Inflorescences are umbel-like, with a small number of flowers. Flowers are small, yellow, star-shaped. The perianth is simple, corolla-like, consisting of six tepals (segments) arranged in two whorls. There are six stamens. Pollination is carried out by insects attracted by nectar. The fruit is a three-angled membranous capsule. It blooms in April. Fruits ripen in May—June. Shortly after flowering, the above-ground parts die back.

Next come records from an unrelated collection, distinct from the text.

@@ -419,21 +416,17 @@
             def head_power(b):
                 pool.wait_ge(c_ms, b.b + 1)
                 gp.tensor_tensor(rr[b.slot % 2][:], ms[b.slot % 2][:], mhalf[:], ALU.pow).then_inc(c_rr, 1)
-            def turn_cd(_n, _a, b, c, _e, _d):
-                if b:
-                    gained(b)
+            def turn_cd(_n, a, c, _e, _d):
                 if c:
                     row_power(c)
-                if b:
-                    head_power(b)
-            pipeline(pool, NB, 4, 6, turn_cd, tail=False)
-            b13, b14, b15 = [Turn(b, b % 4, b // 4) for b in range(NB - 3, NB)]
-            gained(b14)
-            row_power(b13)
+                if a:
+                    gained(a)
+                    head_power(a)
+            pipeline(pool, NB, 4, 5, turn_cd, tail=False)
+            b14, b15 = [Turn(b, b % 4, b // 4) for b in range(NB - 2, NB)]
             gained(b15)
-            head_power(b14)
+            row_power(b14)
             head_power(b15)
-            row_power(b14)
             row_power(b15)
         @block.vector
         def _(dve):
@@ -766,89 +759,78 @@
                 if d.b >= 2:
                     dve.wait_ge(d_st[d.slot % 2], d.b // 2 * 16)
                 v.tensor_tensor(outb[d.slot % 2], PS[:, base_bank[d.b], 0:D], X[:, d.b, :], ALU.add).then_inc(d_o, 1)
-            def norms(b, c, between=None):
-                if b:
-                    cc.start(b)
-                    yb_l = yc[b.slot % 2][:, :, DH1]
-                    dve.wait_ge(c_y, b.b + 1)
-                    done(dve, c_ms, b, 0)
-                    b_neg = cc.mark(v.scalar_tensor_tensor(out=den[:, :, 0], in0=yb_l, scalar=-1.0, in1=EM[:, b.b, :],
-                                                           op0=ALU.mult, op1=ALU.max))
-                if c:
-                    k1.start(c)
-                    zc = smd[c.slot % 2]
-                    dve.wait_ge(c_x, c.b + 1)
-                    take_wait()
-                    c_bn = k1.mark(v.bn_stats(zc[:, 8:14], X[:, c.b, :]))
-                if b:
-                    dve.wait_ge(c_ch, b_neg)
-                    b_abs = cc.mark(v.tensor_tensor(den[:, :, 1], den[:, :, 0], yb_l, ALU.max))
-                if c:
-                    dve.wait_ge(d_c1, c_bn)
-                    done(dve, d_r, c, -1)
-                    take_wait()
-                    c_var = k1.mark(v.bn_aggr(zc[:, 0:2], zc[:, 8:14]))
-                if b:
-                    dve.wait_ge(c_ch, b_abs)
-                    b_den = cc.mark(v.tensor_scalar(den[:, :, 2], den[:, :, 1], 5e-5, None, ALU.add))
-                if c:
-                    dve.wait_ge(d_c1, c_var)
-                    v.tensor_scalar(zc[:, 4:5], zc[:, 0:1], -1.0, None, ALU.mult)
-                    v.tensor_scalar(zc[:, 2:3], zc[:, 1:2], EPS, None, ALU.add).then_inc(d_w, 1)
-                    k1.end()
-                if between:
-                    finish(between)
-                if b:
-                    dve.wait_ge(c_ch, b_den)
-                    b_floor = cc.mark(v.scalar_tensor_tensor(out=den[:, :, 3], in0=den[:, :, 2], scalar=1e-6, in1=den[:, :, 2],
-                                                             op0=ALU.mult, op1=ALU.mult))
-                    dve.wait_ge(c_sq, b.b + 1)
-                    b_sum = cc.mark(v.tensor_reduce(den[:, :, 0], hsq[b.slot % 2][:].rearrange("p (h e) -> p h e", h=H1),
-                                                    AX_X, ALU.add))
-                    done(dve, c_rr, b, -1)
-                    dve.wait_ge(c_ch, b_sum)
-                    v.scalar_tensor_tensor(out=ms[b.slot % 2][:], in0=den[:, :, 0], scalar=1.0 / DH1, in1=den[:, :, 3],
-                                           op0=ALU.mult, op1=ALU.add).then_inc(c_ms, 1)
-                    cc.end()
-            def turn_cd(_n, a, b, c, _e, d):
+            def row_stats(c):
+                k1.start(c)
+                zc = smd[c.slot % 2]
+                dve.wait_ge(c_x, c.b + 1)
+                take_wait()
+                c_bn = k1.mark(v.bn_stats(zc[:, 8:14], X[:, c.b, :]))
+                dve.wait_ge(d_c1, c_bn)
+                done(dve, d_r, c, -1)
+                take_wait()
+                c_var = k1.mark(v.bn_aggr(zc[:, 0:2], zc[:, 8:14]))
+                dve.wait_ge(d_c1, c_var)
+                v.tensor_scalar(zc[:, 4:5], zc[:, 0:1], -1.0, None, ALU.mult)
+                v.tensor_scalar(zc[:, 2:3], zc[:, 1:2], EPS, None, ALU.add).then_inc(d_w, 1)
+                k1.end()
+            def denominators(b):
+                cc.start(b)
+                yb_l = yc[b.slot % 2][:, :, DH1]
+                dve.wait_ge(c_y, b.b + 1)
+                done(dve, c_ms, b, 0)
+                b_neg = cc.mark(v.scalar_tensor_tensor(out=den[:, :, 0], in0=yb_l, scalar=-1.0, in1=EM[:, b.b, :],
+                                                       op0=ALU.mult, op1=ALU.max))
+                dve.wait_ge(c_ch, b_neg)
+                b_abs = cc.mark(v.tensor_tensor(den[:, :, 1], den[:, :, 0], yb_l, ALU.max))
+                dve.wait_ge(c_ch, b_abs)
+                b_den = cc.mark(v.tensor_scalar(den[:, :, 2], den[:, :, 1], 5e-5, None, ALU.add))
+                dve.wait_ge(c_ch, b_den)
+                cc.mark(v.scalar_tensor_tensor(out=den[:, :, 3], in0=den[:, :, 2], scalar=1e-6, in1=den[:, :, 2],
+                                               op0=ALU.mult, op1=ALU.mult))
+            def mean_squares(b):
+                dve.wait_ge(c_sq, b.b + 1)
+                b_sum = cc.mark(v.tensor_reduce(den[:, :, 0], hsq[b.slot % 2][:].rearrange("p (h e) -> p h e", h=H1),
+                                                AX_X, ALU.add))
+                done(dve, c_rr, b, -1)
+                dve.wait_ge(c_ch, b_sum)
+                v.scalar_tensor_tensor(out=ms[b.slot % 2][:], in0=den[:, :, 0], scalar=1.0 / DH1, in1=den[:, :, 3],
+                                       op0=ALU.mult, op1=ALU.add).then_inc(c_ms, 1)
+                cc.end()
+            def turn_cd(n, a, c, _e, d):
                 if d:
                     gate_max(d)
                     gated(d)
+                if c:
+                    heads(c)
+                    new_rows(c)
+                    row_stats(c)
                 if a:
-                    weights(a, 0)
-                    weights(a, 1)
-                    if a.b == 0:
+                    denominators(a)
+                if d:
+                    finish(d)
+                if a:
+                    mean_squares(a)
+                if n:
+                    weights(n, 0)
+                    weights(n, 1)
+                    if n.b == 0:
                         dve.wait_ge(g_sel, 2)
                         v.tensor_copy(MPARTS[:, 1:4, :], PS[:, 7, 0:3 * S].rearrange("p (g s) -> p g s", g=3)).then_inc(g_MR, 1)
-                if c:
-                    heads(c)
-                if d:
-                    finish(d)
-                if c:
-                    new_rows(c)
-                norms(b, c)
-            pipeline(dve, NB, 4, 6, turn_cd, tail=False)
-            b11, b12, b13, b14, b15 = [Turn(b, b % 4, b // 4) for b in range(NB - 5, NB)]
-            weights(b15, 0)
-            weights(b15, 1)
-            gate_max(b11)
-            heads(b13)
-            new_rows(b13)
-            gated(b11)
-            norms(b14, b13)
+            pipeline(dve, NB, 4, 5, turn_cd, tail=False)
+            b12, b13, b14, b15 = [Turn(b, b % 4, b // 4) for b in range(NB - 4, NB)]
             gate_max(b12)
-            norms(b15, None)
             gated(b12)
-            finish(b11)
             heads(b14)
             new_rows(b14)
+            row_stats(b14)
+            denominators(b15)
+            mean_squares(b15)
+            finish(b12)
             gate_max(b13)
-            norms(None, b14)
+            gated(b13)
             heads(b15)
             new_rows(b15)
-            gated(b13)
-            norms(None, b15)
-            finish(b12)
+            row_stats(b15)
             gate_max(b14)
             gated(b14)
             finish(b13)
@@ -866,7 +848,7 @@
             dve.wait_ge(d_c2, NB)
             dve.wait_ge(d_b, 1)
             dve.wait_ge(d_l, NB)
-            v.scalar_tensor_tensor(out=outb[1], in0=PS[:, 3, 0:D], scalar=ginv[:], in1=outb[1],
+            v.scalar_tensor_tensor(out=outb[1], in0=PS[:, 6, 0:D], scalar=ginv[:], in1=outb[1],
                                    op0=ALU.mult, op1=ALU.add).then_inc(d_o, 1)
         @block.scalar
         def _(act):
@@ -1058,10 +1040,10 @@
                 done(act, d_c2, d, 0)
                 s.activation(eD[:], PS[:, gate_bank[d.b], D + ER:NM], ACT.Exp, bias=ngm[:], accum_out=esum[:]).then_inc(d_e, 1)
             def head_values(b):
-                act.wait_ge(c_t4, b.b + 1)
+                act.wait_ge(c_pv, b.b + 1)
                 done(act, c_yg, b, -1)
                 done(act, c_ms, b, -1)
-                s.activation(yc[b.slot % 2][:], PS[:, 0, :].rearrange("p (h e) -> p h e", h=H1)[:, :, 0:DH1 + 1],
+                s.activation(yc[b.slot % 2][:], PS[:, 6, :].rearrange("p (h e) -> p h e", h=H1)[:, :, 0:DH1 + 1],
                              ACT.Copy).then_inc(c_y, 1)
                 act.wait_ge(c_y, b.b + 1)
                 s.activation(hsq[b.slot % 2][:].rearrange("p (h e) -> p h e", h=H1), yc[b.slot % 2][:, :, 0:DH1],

Gageas reproduce vigorously also by small bulbs that form on the base of the bulb, in the axils of basal and stem leaves, and sometimes at the sites of buds. Gageas can be seen as colonizing plants, establishing in new habitats. They have a rather modest appearance but can sometimes be extraordinarily attractive in rock gardens. They are hardy plants. Used for low borders and in rock gardens.

Location: requires a fairly well-lit position, can tolerate partial shading, in deep shade it develops poorly and hardly flowers

Soil: loose, fertile, with adequate moisture but well-drained, without waterlogging.

Care: plants are undemanding, develop well without external intervention.

Propagation: by seeds and vegetatively.